Saturday, April 25, 2009

Notes from the Fold

On one Thursday from each of the past two months, the historic church of St Audeon’s in Dublin has played host to The Fold, a series of concerts featuring some of Ireland’s contemporary experimental and alternative musicians. More information on the Fold (and upcoming concerts) can be found here.
Fold 1 (on March 26th) featured saxophonist Sean Óg in a solo performance, while Fold 2 (April 21st) had him in the group Morla (essentially a duo with guitarist Simon Jermyn, augmented on this night by drummer Shane O’Donovan). More info on Óg and his many projects here and here (with samples); more info on Jermyn here and here, and on Morla here.
For his solo project Óg played alto and bass clarinet, supplemented with electronic gizmos that repeated what he’d just played back at him as well as creating rhythms and textures.
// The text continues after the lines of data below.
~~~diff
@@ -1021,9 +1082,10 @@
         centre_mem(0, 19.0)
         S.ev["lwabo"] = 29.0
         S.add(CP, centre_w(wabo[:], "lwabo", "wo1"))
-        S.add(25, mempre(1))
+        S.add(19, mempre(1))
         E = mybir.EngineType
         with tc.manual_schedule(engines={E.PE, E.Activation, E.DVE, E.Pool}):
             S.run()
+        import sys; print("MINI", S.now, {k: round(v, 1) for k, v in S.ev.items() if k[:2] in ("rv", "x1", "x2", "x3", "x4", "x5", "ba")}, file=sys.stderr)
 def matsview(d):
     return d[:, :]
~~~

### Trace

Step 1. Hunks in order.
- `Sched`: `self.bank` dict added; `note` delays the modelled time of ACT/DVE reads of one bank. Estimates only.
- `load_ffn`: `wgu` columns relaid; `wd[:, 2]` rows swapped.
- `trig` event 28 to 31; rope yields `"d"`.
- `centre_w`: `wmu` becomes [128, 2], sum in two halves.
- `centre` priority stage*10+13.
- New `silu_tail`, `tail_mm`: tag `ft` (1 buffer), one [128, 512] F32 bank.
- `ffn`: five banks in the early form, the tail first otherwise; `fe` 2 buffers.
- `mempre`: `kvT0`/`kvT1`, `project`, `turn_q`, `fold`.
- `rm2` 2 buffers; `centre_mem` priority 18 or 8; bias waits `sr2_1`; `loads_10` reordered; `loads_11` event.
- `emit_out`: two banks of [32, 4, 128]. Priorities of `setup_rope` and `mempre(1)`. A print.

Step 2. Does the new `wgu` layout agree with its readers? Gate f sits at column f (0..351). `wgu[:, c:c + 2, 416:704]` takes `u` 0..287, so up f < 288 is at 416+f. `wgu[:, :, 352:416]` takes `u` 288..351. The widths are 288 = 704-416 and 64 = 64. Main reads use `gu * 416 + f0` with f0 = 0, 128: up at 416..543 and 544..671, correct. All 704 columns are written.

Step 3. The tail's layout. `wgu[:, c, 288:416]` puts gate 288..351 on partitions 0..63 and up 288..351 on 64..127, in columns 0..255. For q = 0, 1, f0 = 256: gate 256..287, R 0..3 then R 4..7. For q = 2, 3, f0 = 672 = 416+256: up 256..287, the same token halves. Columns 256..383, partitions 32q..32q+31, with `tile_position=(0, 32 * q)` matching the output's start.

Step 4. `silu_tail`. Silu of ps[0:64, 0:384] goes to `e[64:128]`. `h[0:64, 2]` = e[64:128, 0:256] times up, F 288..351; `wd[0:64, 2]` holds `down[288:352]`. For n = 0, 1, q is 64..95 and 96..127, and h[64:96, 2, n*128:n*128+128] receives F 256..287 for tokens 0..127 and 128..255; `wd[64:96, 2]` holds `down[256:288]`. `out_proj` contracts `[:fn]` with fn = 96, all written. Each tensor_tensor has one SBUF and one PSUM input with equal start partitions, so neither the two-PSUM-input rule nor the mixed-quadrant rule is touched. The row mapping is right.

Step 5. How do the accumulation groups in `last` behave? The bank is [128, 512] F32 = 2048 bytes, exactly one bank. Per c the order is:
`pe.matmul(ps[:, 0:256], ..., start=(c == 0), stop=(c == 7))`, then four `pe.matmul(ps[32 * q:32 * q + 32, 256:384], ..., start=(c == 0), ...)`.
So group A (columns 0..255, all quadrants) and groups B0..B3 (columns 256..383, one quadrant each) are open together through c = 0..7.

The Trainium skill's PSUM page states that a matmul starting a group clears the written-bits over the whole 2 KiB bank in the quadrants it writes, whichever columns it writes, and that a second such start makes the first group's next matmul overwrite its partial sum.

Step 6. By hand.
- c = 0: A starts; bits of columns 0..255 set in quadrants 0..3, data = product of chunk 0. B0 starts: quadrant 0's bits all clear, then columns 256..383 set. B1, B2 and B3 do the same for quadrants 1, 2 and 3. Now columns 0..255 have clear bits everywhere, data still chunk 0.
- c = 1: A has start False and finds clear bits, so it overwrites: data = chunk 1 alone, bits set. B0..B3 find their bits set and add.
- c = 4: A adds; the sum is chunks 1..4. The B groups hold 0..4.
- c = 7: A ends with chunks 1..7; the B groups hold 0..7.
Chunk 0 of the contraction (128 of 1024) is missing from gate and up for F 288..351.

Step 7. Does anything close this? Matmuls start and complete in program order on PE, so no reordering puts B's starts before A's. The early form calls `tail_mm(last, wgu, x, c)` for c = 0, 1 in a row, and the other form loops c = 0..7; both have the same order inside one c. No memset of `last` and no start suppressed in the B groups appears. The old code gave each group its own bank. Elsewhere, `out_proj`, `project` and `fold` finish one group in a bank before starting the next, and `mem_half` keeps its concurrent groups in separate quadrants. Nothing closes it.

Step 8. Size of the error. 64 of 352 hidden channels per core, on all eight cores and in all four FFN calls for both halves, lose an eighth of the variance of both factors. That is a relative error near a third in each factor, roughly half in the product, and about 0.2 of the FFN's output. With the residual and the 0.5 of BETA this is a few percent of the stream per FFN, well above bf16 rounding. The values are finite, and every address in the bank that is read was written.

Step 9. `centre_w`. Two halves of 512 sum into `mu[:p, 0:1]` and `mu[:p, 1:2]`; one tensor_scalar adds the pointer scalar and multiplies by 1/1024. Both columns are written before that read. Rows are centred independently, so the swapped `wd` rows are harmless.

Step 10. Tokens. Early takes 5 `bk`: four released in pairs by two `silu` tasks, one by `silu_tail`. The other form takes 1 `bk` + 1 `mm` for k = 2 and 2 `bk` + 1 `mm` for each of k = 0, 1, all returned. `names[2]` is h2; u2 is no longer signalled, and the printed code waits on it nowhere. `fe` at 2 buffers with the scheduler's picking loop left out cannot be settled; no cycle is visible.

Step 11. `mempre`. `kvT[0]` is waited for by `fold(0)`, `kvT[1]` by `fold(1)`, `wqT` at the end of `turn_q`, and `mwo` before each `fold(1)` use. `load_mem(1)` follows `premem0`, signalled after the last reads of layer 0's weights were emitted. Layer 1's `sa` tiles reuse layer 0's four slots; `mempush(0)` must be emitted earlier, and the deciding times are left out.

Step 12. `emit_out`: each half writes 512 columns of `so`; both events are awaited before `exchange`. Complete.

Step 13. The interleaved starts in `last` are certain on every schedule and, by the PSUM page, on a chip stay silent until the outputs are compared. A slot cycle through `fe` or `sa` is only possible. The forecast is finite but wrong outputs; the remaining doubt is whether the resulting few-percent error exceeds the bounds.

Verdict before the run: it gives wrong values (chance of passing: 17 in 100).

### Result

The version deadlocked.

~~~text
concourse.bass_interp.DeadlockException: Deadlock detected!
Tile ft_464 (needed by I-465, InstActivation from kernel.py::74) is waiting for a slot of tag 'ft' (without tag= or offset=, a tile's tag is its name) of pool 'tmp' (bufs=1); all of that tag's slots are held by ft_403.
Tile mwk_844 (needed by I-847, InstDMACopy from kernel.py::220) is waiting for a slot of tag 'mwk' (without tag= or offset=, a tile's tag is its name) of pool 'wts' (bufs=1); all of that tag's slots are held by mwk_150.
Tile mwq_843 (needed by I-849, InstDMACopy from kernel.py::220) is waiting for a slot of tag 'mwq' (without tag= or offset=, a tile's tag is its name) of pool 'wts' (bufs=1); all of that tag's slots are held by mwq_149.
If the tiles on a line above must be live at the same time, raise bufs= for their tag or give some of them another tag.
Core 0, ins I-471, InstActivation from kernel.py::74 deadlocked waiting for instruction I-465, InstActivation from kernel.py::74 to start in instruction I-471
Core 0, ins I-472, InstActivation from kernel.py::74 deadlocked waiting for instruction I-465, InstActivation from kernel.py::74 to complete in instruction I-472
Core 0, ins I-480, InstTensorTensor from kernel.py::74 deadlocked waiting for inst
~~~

Óg seems to enjoy taking chances live (the mark of a good improviser) and at times it seemed that the electronics weren’t behaving themselves as well as they should, but in the main they worked very well and gave his already focused and thoughtful performance an exciting extra element. Opening with a piece by Hildegard of Bingen (which was wonderfully suited to the chapel we were in, red-lit by the heat lamps fixed high on the old walls) he played a continuous improvisation which was rarely less than gripping, and only occasionally wandering into the wilder extremes of contemporary sax playing (something I would have preferred, which is not to knock his performance here, but I would like to see this guy use his electronics and imagination to really let rip). One bold choice was to throw in Prince’s ‘Ballad of Dorothy Parker’, complete with seriously eighties backing track; I didn’t recognise the song at first, and thought he was doing a weird homage to Miles Davis’s Tutu period. I’m not sure if it worked, to be honest; the contrast with what he was doing before was so great that it seemed incongruous, but it shows his enthusiasm for throwing wild cards into the mix, not a trait to be criticised. He ended with a soft lullaby. All in all, it was a compelling and enjoyable performance, even if, as I’ve said before, I prefer my solo sax a lot more experimental and abrasive.
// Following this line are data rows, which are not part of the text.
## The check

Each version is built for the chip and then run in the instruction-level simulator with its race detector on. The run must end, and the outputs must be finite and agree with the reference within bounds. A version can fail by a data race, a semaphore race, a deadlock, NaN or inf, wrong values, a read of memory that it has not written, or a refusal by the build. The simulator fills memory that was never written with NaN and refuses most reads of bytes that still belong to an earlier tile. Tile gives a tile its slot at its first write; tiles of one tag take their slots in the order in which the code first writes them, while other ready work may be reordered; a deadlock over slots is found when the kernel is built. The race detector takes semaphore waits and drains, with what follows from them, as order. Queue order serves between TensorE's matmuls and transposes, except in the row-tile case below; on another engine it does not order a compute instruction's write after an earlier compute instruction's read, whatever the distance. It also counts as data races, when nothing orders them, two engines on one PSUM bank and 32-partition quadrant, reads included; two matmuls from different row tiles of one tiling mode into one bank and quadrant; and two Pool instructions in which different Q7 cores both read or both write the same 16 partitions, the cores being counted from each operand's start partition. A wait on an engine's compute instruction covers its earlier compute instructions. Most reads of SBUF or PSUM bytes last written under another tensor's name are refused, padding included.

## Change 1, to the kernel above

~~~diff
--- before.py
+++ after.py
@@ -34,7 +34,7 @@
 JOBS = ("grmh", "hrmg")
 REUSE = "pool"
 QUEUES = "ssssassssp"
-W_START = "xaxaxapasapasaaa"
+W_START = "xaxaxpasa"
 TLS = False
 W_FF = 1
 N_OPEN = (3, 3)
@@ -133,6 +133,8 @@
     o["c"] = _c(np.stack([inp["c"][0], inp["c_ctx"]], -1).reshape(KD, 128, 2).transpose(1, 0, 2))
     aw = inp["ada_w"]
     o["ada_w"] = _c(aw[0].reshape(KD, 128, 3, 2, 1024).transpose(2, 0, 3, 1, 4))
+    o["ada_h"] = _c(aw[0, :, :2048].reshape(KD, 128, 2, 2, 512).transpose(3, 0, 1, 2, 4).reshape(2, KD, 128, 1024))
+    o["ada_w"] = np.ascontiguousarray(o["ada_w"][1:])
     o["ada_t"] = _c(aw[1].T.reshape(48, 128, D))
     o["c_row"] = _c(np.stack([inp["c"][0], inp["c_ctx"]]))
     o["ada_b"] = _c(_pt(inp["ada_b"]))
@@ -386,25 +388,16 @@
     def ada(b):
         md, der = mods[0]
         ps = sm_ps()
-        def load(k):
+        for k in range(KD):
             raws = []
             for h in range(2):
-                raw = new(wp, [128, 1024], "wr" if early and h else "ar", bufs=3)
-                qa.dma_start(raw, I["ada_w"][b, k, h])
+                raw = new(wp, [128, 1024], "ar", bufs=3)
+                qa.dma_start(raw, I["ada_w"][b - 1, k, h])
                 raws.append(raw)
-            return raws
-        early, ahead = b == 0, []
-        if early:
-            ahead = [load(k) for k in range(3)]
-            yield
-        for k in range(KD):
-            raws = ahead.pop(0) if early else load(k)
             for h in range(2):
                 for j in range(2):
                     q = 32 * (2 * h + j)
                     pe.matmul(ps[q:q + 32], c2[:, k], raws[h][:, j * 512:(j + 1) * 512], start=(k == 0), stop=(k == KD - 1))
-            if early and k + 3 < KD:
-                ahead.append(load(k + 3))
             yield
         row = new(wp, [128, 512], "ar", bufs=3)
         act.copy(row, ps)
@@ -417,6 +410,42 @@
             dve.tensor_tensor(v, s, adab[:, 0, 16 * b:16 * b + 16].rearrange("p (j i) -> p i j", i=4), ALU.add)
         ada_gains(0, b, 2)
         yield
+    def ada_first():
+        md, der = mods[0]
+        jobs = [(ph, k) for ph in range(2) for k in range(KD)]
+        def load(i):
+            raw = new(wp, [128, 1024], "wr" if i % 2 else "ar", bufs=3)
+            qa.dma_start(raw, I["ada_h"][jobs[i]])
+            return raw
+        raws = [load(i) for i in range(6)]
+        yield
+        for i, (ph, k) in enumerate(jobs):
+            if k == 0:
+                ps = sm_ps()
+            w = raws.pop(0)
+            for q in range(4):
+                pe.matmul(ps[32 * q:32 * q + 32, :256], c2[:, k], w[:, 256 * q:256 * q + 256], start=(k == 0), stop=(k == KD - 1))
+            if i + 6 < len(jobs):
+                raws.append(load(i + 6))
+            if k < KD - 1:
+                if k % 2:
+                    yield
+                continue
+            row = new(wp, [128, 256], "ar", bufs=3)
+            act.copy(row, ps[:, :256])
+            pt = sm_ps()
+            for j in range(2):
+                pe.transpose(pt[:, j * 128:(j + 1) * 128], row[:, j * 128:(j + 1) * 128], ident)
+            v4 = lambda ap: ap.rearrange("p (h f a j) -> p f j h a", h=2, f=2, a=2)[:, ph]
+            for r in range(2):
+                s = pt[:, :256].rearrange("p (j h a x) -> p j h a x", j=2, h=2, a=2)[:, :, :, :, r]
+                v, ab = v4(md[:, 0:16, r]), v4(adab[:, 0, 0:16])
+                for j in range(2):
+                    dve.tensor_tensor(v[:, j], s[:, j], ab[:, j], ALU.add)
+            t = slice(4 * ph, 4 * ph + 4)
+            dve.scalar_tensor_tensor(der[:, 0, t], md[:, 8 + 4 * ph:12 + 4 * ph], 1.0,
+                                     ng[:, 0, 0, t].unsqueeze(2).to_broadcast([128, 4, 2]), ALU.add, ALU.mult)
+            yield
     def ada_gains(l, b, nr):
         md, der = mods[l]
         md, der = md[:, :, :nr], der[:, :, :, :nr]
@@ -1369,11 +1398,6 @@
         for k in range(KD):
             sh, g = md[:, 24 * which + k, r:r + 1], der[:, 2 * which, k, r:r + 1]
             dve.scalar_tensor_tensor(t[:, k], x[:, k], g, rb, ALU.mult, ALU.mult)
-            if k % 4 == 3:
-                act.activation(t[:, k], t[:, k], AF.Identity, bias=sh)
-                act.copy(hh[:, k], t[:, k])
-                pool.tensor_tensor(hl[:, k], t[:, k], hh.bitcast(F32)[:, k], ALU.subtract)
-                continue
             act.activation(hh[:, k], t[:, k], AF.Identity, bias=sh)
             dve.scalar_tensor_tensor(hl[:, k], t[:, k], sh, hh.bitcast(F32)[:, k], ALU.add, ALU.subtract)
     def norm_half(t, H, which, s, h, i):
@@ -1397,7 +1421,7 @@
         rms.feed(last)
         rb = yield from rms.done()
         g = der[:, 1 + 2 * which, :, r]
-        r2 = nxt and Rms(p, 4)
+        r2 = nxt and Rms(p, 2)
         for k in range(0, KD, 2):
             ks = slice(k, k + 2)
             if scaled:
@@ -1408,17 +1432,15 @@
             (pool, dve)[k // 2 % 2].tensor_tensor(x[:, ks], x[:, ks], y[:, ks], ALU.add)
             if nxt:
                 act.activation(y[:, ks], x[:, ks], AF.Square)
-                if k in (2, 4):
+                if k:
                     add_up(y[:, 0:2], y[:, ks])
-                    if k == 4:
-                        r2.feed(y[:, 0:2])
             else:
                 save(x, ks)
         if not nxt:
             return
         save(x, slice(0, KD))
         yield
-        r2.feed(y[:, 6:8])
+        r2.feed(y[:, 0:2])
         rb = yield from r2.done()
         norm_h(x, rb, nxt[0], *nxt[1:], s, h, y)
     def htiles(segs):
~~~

I’m not fully convinced by Morla’s recordings (at least by what I’ve heard on their MySpace page). While one can’t fault their playing, or their sense of texture or melody, I find that at times their music, which seems more about evoking atmosphere than anything else, a little too smooth and pleasant, almost like avant-garde mood music, and lacks a certain amount of bite. In performance here, with the added element of percussion – O’Donovan’s skittery, restless playing kept a fire burning under the two leads – they were a lot more compelling, and during a continuous performance they created an involving, intense, and textured sound which often had a Eastern tinge and was at times mesmerising, and powerfully atmospheric. There was a sense of underlying turbulence, and a willingness to take risks, that kept it interesting throughout, and all three played with skill and empathy. One of Óg’s habits is to intone wordlessly through his sax, which creates quite an odd, haunting effect that works very well here. If I have a criticism, it’s that I’d like to see them add harsher elements to their sound, as increasing its edge could only improve it more. Still, it was another enjoyable performance, and Óg is definitely a talent to watch (I hope to get to see Trihornophone soon!) Here's some videos:



Fold 1 also featured Karl Him, Fergus Cullen and Gavin Duffy in a guitar-led group improvisation which, considering the calibre of the performers involved, was to my ear a bit of a noisy mess which never quite cohered into a substantial musical vision. A lot of it seemed to be playing around with effects rather than anything else, which is fun to watch, but it never really went anywhere interesting. Fold 2 had Rainfear, a duo comprising long-established Dublin musicians and artists David Donohue (on synth and electronics) and Peter Maybury (on drums and processing); unfortunately, the drums were so loud that they completely dominated the proceedings and destroyed any chance of interplay or subtlety, like watching a version of Waiting for Godot where one character shouts all his lines through a megaphone. At times Maybury seemed to be channeling Kraftwerk, at other times he created walls of electronic sludge, and towards the end he played an improvisation against a picky-pocky background riff which bordered on being exciting, but the volume of the percussion just drowned any pleasure. I couldn’t help being reminded of Thomas Lehn and Paul Lovens at the i-and-e festival recently, who used a similar set-up to produce much more exciting and inventive music (see here). If they had turned the drums down and the synths up, I might have been able to give a more accurate description of what Rainfear are trying to do. Sorry, lads!
One of the problems I had with both of the above groups is that they seemed to be trying to keep their feet in two camps simultaneously: going a bit of the way towards really experimental, yet not going too far and alienating the more conservative elements in the audience. But this kind of compromising bodes ill for the music, as it ends up being neither one thing nor the other, and satisfies nobody. As I said to my companion on the first night, I’d like to give these guys a good feed of strong drink and let them wail on their instruments; they’ve nothing to lose by seriously loosening up, and just making a good old-fashioned racket that has people fleeing the church clutching their ears. I’d definitely stay, and applaud at the end!